Create the frequency array of Pattern and keep count which will decide exit criteria.
a : 1 , b : 1 , c : 1 and count = 3
now we check and we find that c is part of map and we want to decrease it and count too.
a : 1 , b : 1 , c : 0 and count = 2
….
a : 0, b : 0 , c : 0 and count = 0 (matched condition and let’s move to next window)
But remember to to increase frequency of elements again !

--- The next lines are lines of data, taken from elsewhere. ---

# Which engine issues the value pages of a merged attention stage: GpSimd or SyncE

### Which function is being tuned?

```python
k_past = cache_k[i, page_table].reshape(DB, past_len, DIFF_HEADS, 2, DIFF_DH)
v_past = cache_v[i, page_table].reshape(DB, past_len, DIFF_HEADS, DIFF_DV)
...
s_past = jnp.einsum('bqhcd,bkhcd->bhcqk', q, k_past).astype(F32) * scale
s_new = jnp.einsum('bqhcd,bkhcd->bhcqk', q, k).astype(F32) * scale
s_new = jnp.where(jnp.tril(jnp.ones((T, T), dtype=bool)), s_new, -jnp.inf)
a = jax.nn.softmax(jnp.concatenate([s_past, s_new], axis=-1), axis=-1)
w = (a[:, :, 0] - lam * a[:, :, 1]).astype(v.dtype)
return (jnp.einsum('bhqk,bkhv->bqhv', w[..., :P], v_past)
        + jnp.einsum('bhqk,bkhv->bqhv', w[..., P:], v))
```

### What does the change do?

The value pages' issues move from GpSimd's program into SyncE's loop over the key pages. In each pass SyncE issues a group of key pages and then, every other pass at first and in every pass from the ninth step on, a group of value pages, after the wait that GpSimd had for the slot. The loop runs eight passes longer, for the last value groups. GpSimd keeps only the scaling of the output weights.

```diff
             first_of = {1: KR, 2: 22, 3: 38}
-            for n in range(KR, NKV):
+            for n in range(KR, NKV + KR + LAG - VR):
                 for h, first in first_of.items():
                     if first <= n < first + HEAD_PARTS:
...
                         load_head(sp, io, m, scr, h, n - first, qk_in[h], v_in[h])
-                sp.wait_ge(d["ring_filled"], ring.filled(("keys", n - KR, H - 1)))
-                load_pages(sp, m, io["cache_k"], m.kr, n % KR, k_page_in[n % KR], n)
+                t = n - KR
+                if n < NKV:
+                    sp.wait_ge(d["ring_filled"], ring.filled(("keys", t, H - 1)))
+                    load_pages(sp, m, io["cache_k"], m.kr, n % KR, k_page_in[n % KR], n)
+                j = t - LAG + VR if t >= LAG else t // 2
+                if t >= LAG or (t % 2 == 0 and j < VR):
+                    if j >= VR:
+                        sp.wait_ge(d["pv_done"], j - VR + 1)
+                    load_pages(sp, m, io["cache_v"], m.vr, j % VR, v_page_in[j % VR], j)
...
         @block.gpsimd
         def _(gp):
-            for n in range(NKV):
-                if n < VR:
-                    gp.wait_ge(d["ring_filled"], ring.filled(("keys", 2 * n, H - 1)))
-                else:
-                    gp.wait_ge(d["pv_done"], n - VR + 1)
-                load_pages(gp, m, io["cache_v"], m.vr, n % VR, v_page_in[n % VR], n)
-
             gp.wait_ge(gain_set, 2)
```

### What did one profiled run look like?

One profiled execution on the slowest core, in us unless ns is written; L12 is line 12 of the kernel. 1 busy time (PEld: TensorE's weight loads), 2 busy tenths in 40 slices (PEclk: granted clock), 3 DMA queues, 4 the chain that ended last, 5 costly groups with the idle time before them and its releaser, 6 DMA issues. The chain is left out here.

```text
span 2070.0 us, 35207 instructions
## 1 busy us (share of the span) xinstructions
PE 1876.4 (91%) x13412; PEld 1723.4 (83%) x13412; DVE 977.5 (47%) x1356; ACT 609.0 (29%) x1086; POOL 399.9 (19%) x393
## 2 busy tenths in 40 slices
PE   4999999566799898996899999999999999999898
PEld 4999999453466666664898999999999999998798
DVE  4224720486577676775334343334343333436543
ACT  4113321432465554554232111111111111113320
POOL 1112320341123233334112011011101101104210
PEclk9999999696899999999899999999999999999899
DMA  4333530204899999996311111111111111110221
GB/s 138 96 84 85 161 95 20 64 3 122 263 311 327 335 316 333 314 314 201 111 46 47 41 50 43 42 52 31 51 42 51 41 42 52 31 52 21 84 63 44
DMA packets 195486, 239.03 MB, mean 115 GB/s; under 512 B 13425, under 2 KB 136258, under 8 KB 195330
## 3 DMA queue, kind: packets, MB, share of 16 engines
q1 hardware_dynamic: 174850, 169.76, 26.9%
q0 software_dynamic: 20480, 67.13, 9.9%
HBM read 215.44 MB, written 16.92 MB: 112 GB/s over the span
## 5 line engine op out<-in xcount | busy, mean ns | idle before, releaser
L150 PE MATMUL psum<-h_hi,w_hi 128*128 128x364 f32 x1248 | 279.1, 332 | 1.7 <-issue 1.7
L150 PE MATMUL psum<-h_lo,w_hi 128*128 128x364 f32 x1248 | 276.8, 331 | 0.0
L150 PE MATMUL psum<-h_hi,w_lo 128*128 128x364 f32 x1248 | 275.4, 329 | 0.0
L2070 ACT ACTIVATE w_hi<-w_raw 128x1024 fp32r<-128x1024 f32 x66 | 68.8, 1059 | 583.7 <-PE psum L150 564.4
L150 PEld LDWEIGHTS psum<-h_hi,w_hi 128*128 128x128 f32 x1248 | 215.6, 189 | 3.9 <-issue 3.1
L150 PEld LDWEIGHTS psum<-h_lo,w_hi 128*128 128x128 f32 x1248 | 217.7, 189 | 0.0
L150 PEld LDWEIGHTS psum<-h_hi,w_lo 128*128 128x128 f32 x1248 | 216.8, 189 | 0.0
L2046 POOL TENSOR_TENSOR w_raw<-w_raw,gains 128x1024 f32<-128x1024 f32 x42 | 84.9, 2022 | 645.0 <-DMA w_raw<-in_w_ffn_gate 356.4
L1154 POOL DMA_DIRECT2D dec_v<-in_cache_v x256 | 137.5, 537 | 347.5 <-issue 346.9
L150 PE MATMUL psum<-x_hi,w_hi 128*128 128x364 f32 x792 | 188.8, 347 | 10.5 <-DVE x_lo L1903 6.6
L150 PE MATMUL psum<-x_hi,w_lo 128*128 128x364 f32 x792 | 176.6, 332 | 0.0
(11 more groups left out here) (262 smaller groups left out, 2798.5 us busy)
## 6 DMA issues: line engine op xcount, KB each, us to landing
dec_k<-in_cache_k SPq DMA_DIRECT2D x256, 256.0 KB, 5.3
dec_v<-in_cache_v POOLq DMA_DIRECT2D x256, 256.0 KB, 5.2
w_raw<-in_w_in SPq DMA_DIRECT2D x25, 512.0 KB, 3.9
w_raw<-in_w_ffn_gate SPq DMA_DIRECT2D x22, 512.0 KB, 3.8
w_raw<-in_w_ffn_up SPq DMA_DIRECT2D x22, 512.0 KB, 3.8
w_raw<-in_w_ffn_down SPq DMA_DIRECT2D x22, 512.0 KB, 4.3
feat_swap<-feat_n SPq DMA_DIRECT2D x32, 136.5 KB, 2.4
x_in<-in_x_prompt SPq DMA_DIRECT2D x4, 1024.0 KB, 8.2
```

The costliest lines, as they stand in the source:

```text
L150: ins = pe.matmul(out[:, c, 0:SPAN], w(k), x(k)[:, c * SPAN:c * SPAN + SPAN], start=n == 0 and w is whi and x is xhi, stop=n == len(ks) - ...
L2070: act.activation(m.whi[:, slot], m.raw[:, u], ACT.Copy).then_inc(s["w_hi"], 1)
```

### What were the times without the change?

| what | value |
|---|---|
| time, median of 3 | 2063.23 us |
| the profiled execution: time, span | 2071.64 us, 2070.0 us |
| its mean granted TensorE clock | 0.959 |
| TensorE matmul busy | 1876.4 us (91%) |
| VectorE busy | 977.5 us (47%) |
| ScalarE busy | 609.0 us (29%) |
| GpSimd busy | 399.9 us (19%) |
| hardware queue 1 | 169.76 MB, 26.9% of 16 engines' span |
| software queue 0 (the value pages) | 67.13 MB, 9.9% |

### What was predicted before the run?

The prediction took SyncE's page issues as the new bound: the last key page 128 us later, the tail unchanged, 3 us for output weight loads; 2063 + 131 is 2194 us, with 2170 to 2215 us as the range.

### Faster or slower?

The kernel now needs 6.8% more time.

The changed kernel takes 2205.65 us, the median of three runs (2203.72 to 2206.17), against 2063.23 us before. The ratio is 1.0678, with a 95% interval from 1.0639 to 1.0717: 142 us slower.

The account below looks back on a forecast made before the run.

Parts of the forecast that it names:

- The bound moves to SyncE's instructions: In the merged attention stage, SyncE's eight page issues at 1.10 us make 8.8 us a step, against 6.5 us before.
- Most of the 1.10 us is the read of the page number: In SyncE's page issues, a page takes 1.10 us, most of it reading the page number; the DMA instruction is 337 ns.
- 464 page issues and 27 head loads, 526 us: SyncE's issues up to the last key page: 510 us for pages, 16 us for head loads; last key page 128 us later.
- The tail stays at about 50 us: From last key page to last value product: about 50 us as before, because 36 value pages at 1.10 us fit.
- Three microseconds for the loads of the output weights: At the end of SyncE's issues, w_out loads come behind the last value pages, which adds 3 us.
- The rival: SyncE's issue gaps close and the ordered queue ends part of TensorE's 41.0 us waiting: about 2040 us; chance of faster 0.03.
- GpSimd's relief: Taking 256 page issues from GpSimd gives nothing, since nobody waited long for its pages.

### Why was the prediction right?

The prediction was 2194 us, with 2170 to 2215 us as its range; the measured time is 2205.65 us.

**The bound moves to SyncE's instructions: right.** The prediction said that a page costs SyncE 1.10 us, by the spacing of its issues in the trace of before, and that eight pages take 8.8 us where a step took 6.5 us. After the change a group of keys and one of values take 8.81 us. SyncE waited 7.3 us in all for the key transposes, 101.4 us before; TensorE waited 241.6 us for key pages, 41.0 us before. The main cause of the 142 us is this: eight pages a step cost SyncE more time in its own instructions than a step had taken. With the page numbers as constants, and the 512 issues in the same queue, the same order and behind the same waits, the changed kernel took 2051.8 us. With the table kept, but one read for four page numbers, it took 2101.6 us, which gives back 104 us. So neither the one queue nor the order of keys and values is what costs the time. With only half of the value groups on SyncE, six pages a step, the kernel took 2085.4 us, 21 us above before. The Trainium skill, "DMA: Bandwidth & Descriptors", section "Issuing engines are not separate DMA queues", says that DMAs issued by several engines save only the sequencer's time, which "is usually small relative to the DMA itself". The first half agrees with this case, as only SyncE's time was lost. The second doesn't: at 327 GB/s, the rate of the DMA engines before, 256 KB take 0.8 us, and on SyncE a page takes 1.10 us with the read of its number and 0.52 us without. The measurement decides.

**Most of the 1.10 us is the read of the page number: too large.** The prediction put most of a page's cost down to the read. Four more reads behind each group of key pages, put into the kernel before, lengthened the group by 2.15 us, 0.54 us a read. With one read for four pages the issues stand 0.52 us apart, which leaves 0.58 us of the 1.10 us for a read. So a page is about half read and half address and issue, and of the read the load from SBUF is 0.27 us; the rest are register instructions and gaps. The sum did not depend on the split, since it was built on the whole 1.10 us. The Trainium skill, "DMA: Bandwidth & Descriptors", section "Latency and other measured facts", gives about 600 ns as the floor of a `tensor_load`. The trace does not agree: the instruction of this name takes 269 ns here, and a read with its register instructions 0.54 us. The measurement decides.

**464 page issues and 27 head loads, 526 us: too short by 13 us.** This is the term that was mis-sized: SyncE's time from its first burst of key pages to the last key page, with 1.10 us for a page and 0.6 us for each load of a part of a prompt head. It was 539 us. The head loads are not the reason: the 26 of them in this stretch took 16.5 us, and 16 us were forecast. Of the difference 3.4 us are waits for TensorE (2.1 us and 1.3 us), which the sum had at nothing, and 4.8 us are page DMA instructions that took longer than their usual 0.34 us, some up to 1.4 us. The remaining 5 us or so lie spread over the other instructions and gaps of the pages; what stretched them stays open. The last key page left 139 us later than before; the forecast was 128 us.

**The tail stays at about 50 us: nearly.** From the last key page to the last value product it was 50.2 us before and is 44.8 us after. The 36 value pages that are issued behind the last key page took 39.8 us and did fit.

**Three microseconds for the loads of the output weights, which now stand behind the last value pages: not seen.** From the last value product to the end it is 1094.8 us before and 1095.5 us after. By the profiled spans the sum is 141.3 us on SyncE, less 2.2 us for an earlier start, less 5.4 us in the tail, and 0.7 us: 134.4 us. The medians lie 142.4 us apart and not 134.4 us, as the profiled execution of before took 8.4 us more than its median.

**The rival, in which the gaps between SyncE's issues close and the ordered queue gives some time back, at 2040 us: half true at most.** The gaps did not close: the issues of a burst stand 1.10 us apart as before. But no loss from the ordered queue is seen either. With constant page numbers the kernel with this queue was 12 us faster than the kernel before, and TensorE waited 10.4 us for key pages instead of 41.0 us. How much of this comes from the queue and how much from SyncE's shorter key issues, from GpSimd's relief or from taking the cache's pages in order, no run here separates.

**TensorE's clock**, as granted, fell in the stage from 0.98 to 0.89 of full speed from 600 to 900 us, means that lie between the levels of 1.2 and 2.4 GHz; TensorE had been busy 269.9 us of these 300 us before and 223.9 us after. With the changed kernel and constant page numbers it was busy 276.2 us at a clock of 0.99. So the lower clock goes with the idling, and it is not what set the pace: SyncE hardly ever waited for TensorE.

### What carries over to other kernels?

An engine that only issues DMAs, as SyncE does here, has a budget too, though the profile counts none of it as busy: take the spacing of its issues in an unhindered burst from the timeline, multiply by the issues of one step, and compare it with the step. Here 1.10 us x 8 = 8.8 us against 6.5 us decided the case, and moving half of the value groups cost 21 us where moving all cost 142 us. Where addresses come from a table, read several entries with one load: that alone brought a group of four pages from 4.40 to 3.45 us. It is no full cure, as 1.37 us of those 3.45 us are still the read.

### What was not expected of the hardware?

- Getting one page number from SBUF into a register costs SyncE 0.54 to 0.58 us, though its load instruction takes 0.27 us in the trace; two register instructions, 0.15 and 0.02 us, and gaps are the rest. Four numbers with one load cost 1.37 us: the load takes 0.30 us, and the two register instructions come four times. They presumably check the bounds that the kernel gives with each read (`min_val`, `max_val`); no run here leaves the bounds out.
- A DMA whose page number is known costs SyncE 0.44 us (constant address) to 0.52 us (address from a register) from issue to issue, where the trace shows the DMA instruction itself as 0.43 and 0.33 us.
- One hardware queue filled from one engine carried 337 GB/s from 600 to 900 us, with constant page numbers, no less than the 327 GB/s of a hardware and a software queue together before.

vector<int> findAnagrams(string s, string p) {
// hash map
vector<int> hash(256,0);
// fill up freq table
for(char c:p) hash[c]++;
vector<int> res;
int p1 = 0, p2 = 0, count = p.size();
while(p2 < s.size()){
// logic of adding element to window
if(hash[s[p2]] > 0 ) count--;
hash[s[p2]]--;
p2++;
//exit criteria for a window -> count == 0
if(count == 0) res.push_back(p1);
//logic while removing the element
if(p2-p1 == p.size()){
if(hash[s[p1]] >= 0) count++;
hash[s[p1]]++;
p1++;
}
}
return res;
}
Same as previous question but here exit criteria changes.

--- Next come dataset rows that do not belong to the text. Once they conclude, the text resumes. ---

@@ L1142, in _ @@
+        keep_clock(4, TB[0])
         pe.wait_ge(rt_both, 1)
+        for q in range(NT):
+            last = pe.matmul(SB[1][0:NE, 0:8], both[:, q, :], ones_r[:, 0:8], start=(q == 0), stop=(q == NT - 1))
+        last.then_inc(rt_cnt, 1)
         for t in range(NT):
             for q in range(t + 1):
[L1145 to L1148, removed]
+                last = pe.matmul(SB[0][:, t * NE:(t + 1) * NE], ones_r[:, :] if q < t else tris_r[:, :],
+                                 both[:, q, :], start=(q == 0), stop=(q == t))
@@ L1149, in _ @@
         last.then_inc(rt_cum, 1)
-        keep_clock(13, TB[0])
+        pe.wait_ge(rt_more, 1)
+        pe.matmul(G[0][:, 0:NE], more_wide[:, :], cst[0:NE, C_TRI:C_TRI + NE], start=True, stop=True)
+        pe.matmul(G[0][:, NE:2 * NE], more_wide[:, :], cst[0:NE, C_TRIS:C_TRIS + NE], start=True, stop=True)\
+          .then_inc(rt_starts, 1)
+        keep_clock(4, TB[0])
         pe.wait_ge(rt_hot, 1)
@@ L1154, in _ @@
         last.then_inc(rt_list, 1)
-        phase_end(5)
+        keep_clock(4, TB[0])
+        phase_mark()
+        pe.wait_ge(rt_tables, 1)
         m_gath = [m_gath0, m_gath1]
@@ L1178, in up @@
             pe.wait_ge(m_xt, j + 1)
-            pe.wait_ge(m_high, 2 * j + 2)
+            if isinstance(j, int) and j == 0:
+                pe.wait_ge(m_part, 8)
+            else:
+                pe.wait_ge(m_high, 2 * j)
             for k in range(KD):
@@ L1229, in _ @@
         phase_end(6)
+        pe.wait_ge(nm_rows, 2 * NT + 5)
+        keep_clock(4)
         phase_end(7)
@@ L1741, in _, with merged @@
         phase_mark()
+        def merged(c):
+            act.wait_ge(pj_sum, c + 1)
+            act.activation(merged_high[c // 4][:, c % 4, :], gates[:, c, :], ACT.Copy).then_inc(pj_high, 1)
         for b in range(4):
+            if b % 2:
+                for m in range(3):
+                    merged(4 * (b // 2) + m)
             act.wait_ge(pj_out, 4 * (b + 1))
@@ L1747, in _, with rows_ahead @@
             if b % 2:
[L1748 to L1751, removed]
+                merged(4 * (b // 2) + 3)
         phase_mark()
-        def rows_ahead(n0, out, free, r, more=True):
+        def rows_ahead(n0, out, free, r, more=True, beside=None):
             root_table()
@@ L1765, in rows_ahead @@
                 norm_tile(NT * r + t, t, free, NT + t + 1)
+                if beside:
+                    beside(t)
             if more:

string minWindow(string s, string t) {
vector<int> hash(256,0);
// populate the hash table
for(char c:t) hash[c]++;
int p1 = 0, p2 = 0;
int count = 0;
// Head will be the start of resulted substring
// minlength as the length of resultant substring
int head = 0, minLength = INT_MAX;
while(p2 < s.size()){
// adding logic
if(hash[s[p2]] > 0) count++;
hash[s[p2]]--;
p2++;
// exit criteria
// find the minmum substring length
while(count == t.size()){
if(p2-p1 < minLength){
minLength = p2-p1;
head = p1;
}
// remove logic
if(hash[s[p1]] == 0) count--;
hash[s[p1]]++;
p1++;
}
}
if(minLength == INT_MAX) return "";
else return s.substr(head,minLength);
}